Counting Reads with featureCounts

Bioinformatics

featurecounts

htseq

gene-counts

Assigning reads to genes or genomic features from a BAM file

Published

April 17, 2026

Introduction

After alignment, reads must be summarised into per-gene (or per-feature) counts for differential expression analysis. featureCounts (in Rsubread) and HTSeq are the standard tools.

Prerequisites

BAM files, genome annotation (GTF).

Theory

Each read is assigned to a feature (gene, exon) it overlaps. Key settings:

Strand-specificity: strandSpecific = 0 | 1 | 2 (unstranded / stranded / reverse-stranded).
Multi-mappers: usually counted once or distributed.
Primary-only: recommended.
Fractional vs. integer counting.

Assumptions

Matching annotation to genome reference.

R Implementation

library(Rsubread)

# Build counts from BAM + GTF
# counts <- featureCounts(files = c("s1.bam", "s2.bam"),
#                         annot.ext = "annotation.gtf",
#                         isGTFAnnotationFile = TRUE,
#                         GTF.featureType = "exon",
#                         GTF.attrType = "gene_id",
#                         strandSpecific = 2,
#                         isPairedEnd = TRUE)

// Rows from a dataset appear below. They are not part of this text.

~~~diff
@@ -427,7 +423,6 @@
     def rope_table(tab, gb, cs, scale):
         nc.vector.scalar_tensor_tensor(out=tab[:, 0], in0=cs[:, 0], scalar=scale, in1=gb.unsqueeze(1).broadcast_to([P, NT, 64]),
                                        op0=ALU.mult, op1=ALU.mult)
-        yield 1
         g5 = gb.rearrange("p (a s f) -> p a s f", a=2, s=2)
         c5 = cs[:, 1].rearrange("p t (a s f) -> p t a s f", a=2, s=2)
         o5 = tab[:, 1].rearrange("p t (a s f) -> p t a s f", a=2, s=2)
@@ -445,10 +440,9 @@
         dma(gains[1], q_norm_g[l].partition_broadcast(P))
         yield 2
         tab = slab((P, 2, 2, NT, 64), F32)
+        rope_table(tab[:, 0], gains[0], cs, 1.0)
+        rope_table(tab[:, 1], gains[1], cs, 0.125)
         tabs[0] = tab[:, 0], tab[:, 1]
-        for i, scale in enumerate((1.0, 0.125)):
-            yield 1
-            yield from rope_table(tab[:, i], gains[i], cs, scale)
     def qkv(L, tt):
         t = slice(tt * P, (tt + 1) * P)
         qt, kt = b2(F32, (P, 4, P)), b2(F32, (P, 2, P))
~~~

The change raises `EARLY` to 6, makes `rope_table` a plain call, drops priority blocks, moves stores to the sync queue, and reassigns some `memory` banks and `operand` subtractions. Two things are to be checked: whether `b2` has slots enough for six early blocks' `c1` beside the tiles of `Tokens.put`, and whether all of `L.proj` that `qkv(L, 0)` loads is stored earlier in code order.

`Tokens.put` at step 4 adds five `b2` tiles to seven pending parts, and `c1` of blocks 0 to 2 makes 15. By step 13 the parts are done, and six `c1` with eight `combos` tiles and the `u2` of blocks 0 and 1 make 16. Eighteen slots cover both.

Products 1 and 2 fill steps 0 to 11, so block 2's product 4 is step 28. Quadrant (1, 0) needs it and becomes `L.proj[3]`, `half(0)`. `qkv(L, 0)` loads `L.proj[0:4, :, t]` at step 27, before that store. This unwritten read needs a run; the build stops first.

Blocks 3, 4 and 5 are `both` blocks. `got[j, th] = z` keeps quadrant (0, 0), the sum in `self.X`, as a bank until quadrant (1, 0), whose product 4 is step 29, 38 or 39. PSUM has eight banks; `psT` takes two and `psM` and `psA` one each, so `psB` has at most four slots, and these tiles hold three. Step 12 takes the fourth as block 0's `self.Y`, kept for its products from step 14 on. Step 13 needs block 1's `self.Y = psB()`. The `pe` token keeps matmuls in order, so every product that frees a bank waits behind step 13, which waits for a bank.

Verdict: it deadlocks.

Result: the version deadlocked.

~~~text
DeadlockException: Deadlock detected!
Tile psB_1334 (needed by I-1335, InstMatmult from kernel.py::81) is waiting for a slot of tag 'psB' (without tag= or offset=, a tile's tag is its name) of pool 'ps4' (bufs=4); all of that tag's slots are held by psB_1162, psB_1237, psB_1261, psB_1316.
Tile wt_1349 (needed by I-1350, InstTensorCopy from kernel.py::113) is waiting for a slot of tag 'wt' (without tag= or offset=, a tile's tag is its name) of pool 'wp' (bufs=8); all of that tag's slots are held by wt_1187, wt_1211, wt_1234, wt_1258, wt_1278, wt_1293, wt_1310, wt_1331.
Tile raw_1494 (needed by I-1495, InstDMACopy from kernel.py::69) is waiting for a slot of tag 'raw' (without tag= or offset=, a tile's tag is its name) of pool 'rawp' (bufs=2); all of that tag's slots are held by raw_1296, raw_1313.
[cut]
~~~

# counts$counts: gene x sample matrix

Output & Results

Gene-by-sample counts matrix + feature lengths + summary of assigned vs ambiguous reads.

Interpretation

“featureCounts assigned 82 % of reads to genes; 8 % were ambiguous (multi-gene overlap) and 10 % were unmapped to features.”

Practical Tips

Report assignment statistics; low assignment rates flag alignment or annotation issues.
Strand-specificity must match library prep protocol; wrong setting halves counts.
Use primaryOnly = TRUE for ChIP / ATAC-seq.
For transcript-level counts, use pseudoalignment tools.
SummarizedExperiment objects bundle counts + metadata cleanly.